The DataMasking gem accepts the following input and output.

PortDescription
in0Input dataset containing columns with data you want to mask.
outOutput dataset with the masked data. The output schema depends on the masked column option you choose.

Parameters

Configure the DataMasking gem using the following parameters.

ParameterDescription
Select columns to apply masking onOne or more string-type columns from the input dataset to transform. Only string columns are supported.
Masking methodThe method used to obfuscate the data. Jump to Masking methods to learn more.
Masked column optionsChoose how to output the masked data. Jump to Masked column options to learn more.

Masked column options

Substitute the new columns in place

The new values will appear in the original column.

Add new columns with a prefix/suffix attached

The new values will appear in a new column that will have the original name with a prefix or suffix that you specify.

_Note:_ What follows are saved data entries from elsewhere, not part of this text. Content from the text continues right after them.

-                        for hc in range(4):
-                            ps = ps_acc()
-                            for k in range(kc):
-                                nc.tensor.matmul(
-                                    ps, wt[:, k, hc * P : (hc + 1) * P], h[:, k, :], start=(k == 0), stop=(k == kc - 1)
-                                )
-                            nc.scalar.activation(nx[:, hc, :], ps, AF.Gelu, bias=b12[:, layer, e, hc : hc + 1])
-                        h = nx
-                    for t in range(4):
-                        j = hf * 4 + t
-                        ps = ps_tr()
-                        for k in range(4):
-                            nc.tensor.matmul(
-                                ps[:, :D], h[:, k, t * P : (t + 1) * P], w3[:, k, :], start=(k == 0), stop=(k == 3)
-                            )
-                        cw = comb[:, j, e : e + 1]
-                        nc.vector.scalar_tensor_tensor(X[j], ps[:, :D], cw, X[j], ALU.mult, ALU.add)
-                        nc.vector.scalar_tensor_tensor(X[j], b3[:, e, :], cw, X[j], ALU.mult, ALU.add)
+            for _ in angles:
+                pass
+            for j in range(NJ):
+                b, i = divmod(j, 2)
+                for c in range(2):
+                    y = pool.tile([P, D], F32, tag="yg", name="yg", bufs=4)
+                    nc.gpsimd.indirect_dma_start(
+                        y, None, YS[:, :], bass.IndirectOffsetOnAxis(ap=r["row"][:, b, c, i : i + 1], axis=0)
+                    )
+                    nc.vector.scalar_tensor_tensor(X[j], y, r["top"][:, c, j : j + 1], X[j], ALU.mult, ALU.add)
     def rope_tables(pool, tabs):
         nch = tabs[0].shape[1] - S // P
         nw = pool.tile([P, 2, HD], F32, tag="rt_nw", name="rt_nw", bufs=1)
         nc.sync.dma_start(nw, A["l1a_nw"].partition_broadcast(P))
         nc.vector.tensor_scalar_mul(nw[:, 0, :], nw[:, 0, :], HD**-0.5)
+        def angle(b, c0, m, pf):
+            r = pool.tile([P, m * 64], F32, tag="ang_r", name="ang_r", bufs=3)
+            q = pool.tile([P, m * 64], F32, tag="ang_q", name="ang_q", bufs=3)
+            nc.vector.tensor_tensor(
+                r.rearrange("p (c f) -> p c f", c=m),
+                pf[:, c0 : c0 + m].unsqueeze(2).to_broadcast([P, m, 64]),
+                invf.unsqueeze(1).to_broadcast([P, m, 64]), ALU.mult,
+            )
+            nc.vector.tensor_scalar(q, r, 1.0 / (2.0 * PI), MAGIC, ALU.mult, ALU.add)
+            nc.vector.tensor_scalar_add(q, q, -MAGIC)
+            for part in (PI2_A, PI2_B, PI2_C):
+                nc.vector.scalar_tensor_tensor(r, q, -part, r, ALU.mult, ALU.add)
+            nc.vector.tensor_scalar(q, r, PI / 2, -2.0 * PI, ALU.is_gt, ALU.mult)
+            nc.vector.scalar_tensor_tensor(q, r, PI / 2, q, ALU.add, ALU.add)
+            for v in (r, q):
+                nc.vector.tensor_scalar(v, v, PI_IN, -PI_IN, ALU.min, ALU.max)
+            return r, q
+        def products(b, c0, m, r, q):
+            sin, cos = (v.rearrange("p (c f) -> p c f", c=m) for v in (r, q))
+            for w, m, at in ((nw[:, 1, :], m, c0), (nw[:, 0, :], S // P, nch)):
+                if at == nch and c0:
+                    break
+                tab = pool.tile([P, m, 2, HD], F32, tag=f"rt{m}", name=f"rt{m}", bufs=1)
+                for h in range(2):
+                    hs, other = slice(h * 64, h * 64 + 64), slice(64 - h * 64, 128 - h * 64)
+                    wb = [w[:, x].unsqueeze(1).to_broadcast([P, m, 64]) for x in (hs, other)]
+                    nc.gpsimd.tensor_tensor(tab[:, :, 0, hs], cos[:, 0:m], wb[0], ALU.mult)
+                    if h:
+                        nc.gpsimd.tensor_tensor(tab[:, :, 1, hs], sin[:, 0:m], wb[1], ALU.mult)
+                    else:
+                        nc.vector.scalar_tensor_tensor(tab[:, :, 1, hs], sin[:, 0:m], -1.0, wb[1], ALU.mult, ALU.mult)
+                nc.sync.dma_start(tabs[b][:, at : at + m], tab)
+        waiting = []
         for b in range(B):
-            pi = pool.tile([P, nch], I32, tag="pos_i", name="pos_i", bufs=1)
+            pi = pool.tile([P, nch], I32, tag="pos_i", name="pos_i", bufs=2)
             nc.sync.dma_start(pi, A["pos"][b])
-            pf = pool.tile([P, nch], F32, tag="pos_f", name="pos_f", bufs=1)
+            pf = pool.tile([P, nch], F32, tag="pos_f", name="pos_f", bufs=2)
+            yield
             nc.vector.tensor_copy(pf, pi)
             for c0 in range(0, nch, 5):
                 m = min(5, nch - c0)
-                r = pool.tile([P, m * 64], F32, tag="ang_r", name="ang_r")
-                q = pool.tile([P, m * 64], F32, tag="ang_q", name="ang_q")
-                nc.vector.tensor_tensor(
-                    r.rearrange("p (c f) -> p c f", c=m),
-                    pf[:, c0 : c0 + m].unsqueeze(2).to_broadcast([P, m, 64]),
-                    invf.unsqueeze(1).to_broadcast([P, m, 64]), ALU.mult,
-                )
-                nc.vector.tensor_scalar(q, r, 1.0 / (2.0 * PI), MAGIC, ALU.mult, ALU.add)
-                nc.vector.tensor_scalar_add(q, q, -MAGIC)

Apply a single hash to all the selected columns at once

There will only be one new output column, regardless of the number of columns to apply masking on. This only applies to the hash masking method.

Masking methods

Choose one of the following techniques to obfuscate string data. Some methods support additional configuration options.

mask

Replaces characters in each string with substitute characters based on character type. Applies individually to each selected column. This method lets you optionally define the following additional parameters:

NameDescription
Upper char substitute keyCharacter to replace uppercase letters. Default is 'X'. Use NULL to keep the original.
Lower char substitute keyCharacter to replace lowercase letters. Default is 'x'. Use NULL to keep the original.
Digit char substitute keyCharacter to replace digits. Default is 'n'. Use NULL to keep the original.
Other char substitute keyCharacter to replace all other characters. The default is NULL, which leaves the original characters unmasked.

hash

Applies a hash function to column values. This method will apply the hash in one of two ways:

  • The hash function is applied to each input column individually, and a new output column will be created for each input column.
  • The hash function is applied to all selected columns combined into a single hash value in a single new output column.

crc32

Applies the CRC32 hash function to each selected column. This method has no additional parameters.

sha

Applies the SHA-1 hash function to each selected column. This method has no additional parameters.

sha2

Applies the SHA-2 hashing algorithm to each selected column. This method lets you select the bit length for masking:

  • Bit length can be 224, 256, 384, or 512.

md5

Applies the MD5 hash function to each selected column. This method has no additional parameters.

Example

Assume you have a table that you would like to mask using the mask method. Using the default mask parameters, the string John.Doe123! will be converted to Xxxx.Xxxnnn!.